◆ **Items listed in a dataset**
*** Begin section ***

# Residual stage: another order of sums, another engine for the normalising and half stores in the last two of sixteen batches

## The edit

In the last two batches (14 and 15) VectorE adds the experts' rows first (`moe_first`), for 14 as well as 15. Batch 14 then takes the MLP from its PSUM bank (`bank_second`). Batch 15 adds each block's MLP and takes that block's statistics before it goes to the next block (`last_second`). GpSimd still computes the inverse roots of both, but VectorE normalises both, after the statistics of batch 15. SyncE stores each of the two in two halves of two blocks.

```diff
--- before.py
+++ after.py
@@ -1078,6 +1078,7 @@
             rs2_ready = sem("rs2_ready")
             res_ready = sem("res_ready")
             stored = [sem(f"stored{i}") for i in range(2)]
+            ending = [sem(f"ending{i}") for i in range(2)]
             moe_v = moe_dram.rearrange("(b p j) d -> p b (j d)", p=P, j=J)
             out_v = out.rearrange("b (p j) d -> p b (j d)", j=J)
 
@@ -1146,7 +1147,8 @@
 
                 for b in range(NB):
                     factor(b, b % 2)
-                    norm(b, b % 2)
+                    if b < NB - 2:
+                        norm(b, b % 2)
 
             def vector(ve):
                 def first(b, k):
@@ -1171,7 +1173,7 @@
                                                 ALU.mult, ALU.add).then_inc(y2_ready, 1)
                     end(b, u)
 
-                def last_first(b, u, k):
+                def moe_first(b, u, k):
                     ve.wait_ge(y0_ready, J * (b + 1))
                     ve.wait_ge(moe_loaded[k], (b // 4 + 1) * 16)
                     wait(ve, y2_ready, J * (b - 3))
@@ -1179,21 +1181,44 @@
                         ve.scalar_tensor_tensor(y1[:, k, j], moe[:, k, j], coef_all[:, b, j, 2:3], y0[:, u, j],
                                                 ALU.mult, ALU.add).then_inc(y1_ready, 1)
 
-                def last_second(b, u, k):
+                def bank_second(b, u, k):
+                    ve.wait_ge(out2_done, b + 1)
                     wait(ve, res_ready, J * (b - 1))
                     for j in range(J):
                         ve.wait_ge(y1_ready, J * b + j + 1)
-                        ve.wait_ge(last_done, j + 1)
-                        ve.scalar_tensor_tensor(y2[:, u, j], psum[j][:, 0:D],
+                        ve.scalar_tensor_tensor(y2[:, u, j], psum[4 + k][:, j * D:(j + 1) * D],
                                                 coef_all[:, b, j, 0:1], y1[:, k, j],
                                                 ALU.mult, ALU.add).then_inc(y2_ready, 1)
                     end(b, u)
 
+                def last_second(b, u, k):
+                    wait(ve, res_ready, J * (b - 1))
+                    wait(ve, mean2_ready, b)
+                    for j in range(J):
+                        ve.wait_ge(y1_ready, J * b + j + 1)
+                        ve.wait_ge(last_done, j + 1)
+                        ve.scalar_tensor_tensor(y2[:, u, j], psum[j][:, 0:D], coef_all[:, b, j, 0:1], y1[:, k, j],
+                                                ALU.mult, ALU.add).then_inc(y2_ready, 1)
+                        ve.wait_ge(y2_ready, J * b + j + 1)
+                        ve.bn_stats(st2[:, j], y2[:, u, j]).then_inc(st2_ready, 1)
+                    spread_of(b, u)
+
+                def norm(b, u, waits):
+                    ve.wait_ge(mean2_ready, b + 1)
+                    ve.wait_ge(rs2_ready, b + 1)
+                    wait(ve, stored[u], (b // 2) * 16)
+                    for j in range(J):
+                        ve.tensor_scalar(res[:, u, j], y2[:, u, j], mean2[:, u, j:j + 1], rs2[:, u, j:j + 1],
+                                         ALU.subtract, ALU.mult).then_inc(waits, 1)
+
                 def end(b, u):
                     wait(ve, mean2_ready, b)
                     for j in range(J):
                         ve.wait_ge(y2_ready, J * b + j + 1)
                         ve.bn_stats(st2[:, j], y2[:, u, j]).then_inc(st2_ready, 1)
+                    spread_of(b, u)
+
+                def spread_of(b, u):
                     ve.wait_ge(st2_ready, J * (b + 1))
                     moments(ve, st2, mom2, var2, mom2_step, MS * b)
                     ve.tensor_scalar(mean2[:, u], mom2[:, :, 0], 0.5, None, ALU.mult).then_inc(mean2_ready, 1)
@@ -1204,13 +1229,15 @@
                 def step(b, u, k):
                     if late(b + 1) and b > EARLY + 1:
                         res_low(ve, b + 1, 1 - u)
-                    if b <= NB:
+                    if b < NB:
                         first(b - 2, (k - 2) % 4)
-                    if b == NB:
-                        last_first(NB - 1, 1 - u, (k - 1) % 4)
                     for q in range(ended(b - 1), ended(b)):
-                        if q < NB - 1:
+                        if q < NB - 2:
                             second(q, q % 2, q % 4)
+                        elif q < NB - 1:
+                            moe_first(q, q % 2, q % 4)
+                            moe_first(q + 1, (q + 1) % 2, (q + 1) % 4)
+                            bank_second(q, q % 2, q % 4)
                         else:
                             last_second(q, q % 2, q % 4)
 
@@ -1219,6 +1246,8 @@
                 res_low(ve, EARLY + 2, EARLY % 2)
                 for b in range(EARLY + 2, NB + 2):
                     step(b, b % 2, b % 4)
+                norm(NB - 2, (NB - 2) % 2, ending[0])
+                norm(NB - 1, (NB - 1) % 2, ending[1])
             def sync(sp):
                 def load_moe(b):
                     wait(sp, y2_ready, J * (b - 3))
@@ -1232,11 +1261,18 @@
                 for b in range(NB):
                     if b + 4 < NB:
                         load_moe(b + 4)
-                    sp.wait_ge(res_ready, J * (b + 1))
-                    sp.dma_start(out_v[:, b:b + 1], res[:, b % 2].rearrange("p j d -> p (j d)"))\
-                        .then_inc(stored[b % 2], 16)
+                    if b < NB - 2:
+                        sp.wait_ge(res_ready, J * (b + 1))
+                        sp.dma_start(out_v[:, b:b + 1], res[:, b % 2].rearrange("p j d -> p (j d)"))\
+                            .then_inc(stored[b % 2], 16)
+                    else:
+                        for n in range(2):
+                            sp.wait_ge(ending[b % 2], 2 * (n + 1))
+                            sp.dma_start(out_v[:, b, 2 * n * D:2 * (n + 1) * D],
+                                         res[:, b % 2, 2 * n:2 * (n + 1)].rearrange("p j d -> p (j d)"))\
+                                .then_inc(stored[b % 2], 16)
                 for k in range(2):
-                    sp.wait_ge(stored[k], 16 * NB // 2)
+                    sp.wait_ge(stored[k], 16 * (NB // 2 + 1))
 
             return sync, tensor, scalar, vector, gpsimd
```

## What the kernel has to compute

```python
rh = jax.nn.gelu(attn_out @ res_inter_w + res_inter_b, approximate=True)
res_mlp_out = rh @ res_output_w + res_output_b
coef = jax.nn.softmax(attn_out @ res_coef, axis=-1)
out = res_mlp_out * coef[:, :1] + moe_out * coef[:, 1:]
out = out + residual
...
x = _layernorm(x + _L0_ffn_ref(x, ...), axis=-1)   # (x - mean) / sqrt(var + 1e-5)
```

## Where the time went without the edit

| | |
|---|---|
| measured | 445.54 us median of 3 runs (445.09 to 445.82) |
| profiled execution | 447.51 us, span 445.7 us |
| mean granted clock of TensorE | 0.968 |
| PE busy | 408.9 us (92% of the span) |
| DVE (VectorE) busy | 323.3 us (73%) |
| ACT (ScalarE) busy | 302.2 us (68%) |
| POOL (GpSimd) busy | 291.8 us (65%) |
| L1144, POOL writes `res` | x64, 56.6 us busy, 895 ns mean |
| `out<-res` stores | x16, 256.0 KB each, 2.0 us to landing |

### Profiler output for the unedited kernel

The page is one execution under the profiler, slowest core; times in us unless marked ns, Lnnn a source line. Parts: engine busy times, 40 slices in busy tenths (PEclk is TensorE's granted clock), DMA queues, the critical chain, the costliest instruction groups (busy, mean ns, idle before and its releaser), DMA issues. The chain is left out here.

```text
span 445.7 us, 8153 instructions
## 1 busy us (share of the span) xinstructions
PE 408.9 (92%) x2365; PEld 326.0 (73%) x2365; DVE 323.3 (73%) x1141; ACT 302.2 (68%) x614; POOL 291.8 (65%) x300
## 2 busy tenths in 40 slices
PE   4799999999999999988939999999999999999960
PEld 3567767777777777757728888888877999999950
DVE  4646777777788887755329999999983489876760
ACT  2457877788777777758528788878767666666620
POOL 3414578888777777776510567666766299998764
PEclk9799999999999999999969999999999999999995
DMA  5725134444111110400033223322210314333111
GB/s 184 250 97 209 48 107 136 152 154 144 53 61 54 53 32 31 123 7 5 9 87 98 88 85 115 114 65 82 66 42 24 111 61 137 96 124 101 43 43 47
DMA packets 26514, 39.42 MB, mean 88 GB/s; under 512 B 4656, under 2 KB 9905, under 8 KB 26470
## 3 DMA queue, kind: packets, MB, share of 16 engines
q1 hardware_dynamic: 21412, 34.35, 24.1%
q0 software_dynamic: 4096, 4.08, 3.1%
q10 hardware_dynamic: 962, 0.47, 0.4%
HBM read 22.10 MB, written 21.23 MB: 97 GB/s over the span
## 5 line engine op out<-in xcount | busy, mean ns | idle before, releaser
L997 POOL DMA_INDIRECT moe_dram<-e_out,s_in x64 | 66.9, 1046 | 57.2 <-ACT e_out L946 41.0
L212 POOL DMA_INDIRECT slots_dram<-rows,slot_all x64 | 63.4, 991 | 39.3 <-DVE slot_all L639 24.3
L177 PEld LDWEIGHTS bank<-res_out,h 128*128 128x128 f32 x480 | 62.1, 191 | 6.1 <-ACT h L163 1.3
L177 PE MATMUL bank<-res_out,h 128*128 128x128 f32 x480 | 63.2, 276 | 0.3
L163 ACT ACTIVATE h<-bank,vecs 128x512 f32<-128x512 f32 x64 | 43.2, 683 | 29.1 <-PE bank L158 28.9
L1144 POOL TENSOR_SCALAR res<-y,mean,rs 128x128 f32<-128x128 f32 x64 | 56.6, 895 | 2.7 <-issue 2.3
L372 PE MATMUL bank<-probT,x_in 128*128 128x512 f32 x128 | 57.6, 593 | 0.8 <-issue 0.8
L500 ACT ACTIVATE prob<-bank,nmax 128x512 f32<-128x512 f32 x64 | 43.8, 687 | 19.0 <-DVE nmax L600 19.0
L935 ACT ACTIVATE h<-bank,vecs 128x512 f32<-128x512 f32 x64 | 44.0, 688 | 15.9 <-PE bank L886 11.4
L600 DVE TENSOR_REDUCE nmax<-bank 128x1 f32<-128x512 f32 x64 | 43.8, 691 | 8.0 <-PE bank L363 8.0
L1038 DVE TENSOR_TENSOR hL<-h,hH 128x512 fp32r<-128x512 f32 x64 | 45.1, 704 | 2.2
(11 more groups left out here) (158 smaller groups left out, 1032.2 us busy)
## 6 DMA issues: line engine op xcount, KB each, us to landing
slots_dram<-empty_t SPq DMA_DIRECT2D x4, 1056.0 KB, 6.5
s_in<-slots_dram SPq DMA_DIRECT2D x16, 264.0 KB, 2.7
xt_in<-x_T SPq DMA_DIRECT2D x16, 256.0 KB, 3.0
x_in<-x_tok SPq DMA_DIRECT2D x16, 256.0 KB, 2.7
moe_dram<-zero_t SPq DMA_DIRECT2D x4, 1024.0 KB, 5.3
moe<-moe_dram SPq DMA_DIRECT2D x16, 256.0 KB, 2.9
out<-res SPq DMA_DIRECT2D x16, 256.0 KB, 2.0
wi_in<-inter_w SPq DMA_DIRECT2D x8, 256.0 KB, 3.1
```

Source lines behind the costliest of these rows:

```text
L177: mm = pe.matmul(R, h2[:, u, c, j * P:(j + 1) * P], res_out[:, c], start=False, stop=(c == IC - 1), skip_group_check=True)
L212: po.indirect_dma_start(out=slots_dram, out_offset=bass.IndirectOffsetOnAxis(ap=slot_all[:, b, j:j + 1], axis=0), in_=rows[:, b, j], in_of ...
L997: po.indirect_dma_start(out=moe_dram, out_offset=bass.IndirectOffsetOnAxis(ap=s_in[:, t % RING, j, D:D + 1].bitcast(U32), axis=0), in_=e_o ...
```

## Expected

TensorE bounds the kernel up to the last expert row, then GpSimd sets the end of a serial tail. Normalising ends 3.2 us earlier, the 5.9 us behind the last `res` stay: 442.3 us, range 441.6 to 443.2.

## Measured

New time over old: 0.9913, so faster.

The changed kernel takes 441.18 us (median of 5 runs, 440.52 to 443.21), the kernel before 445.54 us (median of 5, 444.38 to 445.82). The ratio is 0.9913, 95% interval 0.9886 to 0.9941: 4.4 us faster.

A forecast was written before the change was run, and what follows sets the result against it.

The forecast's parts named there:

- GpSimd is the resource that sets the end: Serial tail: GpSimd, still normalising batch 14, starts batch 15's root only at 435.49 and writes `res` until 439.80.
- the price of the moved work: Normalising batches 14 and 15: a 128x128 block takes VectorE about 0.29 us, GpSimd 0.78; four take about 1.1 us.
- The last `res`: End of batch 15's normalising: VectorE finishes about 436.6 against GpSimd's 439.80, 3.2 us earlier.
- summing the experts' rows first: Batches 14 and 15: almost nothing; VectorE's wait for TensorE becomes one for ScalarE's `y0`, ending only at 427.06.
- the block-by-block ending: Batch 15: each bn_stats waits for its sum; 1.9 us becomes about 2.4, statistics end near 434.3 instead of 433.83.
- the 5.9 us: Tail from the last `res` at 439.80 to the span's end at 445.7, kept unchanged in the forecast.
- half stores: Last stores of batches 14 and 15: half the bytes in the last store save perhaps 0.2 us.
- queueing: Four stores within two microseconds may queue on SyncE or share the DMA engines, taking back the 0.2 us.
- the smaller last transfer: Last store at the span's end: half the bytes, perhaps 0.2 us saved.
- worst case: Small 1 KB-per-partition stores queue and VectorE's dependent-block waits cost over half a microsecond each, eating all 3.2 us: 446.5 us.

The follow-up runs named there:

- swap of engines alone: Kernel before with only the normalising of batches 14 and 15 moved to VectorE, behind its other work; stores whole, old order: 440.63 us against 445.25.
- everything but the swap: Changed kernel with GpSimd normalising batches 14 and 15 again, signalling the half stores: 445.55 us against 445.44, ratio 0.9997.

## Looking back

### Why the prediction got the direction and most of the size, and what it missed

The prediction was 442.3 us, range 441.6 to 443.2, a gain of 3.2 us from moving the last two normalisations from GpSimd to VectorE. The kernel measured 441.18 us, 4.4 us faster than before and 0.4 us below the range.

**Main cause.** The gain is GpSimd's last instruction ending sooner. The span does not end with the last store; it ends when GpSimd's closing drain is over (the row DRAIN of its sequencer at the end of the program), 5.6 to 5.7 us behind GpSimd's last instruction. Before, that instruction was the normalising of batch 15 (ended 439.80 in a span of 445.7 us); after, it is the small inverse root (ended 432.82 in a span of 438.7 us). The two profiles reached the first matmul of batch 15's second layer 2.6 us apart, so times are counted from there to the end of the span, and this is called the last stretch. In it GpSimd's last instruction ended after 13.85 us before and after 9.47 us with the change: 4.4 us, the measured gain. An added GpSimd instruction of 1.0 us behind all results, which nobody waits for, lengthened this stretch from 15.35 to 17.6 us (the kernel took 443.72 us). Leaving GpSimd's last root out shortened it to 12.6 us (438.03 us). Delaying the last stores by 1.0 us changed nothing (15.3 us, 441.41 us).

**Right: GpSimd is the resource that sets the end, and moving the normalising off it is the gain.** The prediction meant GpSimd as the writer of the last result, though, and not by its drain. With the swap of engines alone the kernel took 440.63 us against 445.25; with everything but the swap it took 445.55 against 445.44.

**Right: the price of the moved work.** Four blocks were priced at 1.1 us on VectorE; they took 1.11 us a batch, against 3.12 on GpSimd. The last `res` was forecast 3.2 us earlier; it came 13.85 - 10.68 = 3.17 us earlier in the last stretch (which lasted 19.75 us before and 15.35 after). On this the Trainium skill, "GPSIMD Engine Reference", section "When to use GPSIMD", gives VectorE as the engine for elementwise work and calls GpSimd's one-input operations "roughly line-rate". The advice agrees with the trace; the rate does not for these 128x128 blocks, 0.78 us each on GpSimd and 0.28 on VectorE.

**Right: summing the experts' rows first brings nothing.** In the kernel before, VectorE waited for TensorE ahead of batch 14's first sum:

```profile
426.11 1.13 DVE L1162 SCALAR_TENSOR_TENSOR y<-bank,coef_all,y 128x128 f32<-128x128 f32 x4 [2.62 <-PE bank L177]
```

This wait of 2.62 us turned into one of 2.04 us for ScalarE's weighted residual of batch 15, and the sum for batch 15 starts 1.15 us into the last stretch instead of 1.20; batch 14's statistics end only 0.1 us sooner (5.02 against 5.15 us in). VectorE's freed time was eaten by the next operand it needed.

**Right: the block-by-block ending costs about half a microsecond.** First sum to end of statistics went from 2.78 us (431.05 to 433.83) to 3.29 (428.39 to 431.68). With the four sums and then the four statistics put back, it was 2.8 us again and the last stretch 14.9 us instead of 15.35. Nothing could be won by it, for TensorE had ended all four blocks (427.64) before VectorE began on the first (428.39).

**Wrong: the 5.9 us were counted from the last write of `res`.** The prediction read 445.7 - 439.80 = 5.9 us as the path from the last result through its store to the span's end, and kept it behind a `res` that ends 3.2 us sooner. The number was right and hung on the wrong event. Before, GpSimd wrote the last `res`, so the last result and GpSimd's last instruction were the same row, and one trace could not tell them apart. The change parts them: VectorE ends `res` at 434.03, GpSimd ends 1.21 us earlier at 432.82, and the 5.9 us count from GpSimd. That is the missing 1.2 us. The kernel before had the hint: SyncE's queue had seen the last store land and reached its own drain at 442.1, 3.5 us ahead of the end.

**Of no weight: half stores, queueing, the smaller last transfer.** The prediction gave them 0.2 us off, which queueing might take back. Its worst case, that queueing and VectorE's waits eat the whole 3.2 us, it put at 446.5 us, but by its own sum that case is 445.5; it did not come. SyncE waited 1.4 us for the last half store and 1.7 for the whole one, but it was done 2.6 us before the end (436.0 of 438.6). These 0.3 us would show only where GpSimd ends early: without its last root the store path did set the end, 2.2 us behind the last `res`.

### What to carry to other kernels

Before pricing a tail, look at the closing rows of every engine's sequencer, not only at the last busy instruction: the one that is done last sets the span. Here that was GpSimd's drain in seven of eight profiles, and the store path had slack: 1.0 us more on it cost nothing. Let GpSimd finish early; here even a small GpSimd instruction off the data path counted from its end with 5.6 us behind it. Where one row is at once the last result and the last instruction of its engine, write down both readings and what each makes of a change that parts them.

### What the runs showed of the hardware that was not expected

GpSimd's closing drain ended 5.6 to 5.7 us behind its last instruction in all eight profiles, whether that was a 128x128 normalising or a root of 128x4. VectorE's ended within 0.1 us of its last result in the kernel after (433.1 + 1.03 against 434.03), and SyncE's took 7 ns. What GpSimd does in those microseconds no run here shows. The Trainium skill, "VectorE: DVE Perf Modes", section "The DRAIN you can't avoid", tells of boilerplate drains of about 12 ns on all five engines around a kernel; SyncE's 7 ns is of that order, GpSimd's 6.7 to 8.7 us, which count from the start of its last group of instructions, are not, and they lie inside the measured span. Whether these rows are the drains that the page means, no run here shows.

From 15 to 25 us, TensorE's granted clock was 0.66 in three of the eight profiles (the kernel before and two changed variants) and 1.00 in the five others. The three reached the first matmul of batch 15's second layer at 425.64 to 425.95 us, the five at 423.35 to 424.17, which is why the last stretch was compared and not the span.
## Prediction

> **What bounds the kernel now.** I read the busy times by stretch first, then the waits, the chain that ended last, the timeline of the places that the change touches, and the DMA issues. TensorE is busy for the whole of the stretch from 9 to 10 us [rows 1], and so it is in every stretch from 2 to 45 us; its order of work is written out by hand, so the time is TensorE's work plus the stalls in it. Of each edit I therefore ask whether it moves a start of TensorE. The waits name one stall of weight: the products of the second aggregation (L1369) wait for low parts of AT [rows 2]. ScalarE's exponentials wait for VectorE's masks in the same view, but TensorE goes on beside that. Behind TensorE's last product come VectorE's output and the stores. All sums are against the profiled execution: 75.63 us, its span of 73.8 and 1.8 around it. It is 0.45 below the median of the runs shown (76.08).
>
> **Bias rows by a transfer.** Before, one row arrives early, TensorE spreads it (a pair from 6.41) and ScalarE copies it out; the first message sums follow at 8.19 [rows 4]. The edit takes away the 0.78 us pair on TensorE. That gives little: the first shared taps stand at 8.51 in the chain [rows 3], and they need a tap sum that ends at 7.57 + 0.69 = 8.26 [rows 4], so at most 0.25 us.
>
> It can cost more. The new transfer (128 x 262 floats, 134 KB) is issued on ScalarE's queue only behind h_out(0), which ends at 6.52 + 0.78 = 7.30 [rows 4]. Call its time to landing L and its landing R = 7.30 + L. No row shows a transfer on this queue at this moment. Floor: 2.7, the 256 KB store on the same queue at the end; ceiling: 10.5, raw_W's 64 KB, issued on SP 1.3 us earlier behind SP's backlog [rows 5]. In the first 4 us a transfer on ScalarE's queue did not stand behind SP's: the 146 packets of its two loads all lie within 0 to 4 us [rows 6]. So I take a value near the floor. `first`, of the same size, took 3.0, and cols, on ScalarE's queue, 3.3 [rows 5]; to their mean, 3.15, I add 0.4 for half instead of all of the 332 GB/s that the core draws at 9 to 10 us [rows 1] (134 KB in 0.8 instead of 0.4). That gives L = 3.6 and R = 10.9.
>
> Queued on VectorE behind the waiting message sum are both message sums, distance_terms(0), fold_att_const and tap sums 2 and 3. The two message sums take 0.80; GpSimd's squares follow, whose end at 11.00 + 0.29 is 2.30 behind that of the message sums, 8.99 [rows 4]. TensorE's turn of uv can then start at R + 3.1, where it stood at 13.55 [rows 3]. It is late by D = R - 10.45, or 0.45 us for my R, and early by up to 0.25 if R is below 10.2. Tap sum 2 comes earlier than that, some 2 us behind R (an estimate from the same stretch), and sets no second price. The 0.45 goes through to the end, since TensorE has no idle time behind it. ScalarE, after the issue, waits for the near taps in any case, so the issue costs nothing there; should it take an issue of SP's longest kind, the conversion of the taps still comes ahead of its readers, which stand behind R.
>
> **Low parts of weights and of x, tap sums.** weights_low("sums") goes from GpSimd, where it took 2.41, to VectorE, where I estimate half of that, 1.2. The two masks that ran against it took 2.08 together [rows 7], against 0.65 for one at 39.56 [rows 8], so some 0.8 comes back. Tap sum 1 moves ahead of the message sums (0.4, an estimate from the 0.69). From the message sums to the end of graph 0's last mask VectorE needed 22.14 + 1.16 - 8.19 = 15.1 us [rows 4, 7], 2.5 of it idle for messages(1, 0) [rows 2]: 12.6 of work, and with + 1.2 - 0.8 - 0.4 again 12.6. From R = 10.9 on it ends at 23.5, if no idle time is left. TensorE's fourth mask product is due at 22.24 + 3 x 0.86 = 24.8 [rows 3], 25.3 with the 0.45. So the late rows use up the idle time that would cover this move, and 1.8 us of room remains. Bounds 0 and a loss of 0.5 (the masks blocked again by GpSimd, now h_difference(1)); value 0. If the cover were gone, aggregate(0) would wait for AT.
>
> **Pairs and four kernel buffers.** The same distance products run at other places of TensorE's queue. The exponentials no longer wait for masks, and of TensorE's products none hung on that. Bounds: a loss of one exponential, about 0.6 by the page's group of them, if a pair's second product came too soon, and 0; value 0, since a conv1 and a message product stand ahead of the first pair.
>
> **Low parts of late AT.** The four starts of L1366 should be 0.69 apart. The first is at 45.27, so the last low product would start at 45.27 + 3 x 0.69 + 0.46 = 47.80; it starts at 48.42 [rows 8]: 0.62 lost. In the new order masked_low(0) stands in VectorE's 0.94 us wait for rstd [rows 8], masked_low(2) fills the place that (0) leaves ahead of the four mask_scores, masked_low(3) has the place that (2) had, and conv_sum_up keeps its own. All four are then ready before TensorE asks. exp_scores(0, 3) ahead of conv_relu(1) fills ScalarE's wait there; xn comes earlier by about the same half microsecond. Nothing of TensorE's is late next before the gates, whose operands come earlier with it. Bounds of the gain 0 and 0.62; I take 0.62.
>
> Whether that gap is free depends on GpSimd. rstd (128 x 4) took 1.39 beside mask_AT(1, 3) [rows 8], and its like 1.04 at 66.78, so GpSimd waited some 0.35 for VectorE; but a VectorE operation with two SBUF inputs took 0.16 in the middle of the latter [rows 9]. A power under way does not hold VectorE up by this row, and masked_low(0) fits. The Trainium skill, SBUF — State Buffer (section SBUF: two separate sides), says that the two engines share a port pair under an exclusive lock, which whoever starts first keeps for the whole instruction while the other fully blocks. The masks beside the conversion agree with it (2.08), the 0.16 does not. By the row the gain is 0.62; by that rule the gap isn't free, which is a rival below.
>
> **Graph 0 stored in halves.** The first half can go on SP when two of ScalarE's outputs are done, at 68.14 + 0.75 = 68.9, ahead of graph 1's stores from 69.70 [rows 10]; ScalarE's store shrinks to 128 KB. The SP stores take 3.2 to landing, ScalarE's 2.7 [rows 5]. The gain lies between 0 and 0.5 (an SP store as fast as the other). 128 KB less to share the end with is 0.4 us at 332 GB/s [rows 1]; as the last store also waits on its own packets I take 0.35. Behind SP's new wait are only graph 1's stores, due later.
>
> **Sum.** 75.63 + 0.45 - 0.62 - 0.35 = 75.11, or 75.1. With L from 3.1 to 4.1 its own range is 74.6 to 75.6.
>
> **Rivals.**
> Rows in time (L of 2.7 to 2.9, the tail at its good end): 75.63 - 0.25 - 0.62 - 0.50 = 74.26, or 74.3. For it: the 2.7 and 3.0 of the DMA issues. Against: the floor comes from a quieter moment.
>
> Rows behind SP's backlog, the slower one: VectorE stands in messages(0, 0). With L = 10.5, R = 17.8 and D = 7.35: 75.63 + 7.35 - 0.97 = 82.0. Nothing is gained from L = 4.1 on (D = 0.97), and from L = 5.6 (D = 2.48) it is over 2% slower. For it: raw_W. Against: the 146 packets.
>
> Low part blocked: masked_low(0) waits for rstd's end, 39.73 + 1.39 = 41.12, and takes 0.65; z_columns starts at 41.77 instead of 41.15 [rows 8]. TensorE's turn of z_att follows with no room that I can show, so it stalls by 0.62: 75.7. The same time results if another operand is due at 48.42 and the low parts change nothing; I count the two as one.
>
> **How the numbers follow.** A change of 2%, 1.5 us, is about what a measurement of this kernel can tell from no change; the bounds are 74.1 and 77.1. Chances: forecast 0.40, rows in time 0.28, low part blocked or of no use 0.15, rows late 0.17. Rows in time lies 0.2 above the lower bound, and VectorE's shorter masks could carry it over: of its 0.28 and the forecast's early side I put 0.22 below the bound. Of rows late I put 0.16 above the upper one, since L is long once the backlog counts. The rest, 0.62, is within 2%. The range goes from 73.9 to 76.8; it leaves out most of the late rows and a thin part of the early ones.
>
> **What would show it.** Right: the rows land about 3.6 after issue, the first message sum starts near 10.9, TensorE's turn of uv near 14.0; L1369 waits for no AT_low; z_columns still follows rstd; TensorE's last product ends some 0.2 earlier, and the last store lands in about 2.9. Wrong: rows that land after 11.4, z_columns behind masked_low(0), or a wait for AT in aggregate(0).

*** End section ***

◆ **Exercise description**
Find the word "named" in the data and show each line that holds it.

◆ **Solution to this task**
The forecast's parts named there:
The follow-up runs named there:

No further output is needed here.